WHAT TO PRODUCE — Instruction for the data below: set down exactly the lines from the line with "batches 0 and 1." to the line with "loosens these uses.", inclusive, and no others.

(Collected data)

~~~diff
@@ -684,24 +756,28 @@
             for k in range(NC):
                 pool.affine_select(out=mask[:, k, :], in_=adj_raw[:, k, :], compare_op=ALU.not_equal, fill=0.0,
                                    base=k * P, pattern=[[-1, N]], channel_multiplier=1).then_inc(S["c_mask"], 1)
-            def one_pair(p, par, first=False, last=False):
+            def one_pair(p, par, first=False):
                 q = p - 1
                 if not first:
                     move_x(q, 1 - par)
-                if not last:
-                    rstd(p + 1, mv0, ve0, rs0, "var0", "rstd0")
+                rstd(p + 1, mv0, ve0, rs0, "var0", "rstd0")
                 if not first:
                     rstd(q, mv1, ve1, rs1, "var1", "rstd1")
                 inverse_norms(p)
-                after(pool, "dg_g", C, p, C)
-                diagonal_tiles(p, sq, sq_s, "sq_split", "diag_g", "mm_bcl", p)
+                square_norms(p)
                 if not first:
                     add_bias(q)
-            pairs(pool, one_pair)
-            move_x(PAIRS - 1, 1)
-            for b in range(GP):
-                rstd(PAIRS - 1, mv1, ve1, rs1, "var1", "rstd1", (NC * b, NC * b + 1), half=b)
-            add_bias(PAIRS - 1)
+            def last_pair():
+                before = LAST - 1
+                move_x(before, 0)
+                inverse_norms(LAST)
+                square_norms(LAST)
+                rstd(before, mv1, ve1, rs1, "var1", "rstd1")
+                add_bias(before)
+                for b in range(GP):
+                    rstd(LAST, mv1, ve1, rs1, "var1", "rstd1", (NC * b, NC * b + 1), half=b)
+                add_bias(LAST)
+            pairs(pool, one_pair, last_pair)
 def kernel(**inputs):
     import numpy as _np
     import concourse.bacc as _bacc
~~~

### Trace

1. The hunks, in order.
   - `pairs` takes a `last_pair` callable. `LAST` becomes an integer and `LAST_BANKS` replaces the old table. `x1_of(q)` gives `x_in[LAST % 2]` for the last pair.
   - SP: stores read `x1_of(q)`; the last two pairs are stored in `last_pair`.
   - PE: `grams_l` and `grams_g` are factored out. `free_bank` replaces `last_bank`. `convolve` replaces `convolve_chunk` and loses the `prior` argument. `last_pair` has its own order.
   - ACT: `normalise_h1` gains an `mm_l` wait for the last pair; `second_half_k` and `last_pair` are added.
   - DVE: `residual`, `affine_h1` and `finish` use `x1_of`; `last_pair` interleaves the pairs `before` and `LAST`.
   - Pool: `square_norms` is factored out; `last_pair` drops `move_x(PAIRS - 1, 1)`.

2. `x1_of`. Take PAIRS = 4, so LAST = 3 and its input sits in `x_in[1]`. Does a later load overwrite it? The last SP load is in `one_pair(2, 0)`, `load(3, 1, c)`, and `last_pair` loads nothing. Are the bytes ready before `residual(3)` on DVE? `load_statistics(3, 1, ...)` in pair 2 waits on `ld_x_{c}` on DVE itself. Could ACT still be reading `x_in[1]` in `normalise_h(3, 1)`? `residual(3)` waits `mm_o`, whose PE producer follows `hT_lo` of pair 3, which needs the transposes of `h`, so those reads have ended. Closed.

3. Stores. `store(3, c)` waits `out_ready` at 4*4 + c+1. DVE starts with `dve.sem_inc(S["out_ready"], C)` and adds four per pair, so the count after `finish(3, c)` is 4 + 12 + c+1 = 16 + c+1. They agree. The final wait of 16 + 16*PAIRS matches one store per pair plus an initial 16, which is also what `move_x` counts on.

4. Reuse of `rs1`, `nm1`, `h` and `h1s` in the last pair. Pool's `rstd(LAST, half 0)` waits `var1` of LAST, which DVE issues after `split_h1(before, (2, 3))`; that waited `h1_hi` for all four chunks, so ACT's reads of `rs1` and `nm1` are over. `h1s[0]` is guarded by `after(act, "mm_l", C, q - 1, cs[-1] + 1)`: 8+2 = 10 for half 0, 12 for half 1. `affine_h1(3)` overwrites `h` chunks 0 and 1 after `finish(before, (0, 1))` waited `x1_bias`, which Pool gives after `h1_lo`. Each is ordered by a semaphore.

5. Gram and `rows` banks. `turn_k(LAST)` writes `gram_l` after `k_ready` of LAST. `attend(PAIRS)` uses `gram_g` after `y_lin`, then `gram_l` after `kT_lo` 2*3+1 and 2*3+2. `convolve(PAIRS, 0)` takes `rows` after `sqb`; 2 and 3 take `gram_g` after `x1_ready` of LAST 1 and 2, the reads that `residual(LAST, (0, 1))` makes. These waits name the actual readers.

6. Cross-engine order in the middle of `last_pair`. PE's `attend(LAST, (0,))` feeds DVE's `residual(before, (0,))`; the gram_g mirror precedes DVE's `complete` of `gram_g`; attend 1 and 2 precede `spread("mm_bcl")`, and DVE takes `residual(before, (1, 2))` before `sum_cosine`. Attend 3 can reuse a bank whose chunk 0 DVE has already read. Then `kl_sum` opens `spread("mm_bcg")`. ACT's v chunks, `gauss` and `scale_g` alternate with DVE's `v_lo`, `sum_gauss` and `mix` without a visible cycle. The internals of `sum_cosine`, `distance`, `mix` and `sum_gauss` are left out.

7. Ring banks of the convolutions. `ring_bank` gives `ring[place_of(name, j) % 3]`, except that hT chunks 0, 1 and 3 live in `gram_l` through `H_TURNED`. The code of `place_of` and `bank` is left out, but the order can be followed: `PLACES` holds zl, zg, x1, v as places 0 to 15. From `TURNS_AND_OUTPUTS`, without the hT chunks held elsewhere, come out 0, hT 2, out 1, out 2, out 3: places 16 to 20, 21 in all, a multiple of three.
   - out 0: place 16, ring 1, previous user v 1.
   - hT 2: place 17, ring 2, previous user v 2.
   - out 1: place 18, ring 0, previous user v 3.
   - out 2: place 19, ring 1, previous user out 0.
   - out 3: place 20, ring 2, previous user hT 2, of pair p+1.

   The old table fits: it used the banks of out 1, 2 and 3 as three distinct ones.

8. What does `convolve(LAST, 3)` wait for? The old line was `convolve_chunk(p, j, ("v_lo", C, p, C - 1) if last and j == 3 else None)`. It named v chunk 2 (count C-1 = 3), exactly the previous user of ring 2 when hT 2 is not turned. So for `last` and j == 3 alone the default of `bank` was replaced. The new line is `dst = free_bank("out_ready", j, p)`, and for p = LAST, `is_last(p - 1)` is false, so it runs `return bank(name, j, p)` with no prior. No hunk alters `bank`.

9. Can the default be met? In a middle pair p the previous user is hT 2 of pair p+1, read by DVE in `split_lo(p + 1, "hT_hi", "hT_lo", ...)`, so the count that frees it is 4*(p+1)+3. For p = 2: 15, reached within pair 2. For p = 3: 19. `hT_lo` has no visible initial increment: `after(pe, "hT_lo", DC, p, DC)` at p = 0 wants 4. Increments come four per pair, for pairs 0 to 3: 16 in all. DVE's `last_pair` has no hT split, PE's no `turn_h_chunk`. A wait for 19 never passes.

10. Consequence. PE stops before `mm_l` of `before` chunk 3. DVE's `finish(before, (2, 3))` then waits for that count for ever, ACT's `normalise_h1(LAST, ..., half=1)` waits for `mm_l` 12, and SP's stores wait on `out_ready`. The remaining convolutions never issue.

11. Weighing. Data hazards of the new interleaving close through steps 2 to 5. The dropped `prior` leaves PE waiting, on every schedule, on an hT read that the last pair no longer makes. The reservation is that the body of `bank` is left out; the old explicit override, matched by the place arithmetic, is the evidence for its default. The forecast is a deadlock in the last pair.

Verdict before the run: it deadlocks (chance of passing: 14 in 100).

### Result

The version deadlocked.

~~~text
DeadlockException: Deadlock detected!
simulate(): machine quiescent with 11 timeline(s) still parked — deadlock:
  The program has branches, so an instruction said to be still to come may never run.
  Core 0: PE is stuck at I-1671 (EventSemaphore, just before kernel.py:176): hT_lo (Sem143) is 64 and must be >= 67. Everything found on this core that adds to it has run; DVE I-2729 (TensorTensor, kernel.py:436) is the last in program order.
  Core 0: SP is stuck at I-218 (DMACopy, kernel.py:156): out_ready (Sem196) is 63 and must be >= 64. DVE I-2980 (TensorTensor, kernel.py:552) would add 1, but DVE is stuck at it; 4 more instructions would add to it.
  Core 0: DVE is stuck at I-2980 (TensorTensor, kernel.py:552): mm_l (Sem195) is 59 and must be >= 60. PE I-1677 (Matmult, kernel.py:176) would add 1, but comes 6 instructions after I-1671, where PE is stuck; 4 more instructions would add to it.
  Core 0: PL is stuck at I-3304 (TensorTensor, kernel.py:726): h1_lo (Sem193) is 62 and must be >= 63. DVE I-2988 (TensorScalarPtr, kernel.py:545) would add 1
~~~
* * *
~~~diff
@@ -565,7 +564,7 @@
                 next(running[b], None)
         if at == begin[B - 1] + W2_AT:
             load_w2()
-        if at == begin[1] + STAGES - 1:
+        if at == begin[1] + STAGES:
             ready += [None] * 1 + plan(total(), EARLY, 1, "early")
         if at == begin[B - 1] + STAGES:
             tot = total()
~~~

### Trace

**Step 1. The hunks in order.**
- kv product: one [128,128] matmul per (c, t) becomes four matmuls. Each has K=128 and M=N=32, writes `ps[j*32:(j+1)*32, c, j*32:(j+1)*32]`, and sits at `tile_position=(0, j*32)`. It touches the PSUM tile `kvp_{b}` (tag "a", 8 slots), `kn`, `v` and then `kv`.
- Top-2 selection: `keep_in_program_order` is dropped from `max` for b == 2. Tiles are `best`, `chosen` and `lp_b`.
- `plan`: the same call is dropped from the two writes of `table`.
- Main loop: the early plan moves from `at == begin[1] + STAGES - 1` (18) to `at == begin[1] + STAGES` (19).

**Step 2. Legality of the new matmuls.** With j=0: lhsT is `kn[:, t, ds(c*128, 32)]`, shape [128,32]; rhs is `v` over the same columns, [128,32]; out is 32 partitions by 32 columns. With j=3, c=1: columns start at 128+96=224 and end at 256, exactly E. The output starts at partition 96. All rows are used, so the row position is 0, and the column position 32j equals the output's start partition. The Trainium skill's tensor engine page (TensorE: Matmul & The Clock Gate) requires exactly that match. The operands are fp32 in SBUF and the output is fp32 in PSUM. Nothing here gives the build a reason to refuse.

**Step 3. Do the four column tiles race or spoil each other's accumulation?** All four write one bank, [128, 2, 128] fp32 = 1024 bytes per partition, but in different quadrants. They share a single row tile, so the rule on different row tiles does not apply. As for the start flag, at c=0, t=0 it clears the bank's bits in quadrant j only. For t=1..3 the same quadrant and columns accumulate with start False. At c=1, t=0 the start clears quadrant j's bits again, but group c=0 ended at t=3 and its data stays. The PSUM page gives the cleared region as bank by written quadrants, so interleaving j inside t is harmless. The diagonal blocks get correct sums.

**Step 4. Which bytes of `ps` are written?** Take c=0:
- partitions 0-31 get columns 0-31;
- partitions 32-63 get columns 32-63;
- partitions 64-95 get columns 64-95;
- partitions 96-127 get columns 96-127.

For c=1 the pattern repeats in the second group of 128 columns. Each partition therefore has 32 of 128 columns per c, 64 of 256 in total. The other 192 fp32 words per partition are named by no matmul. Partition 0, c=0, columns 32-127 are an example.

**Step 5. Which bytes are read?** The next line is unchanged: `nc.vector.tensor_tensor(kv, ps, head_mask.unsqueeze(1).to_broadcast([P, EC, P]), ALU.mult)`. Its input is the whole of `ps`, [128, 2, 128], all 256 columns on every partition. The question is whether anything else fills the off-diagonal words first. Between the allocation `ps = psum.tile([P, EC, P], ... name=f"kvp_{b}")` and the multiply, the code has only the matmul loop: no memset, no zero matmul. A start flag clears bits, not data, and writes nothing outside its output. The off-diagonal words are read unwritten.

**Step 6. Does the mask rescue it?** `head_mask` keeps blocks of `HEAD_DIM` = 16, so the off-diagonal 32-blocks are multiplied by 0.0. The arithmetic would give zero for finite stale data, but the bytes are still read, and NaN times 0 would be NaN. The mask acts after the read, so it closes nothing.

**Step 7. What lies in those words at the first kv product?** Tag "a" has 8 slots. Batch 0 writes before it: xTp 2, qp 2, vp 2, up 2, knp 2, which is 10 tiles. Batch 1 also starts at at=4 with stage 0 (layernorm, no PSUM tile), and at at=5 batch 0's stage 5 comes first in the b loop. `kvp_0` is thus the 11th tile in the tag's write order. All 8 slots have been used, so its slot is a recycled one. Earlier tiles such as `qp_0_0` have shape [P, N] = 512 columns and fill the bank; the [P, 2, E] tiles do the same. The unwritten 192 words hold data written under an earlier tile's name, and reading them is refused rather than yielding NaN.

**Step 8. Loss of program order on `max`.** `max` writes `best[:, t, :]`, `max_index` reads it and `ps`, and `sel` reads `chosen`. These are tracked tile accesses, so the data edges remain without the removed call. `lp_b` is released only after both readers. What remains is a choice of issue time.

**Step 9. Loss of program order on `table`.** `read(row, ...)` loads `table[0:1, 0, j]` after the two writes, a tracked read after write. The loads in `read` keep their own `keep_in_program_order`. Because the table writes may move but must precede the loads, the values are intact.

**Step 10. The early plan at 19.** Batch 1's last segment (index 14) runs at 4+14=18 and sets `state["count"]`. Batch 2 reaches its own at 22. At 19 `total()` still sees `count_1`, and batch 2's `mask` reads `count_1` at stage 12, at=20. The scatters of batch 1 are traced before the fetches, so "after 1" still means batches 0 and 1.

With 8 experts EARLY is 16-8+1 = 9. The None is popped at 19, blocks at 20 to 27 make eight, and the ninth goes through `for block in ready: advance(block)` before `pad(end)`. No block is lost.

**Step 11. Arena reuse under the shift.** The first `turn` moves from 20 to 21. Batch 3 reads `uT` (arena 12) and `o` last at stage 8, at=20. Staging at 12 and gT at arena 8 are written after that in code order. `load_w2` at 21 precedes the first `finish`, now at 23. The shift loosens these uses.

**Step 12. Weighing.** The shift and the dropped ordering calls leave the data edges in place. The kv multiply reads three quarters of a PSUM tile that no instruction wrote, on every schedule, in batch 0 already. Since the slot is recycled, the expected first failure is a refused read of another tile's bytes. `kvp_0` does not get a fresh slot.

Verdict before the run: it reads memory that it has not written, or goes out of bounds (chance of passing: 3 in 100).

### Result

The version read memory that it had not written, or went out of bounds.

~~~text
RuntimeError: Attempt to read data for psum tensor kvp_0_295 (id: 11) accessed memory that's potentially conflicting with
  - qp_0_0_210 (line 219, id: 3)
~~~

ANSWER TO THIS PROBLEM —
**Step 10. The early plan at 19.** Batch 1's last segment (index 14) runs at 4+14=18 and sets `state["count"]`. Batch 2 reaches its own at 22. At 19 `total()` still sees `count_1`, and batch 2's `mask` reads `count_1` at stage 12, at=20. The scatters of batch 1 are traced before the fetches, so "after 1" still means batches 0 and 1.

With 8 experts EARLY is 16-8+1 = 9. The None is popped at 19, blocks at 20 to 27 make eight, and the ninth goes through `for block in ready: advance(block)` before `pad(end)`. No block is lost.

**Step 11. Arena reuse under the shift.** The first `turn` moves from 20 to 21. Batch 3 reads `uT` (arena 12) and `o` last at stage 8, at=20. Staging at 12 and gT at arena 8 are written after that in code order. `load_w2` at 21 precedes the first `finish`, now at 23. The shift loosens these uses.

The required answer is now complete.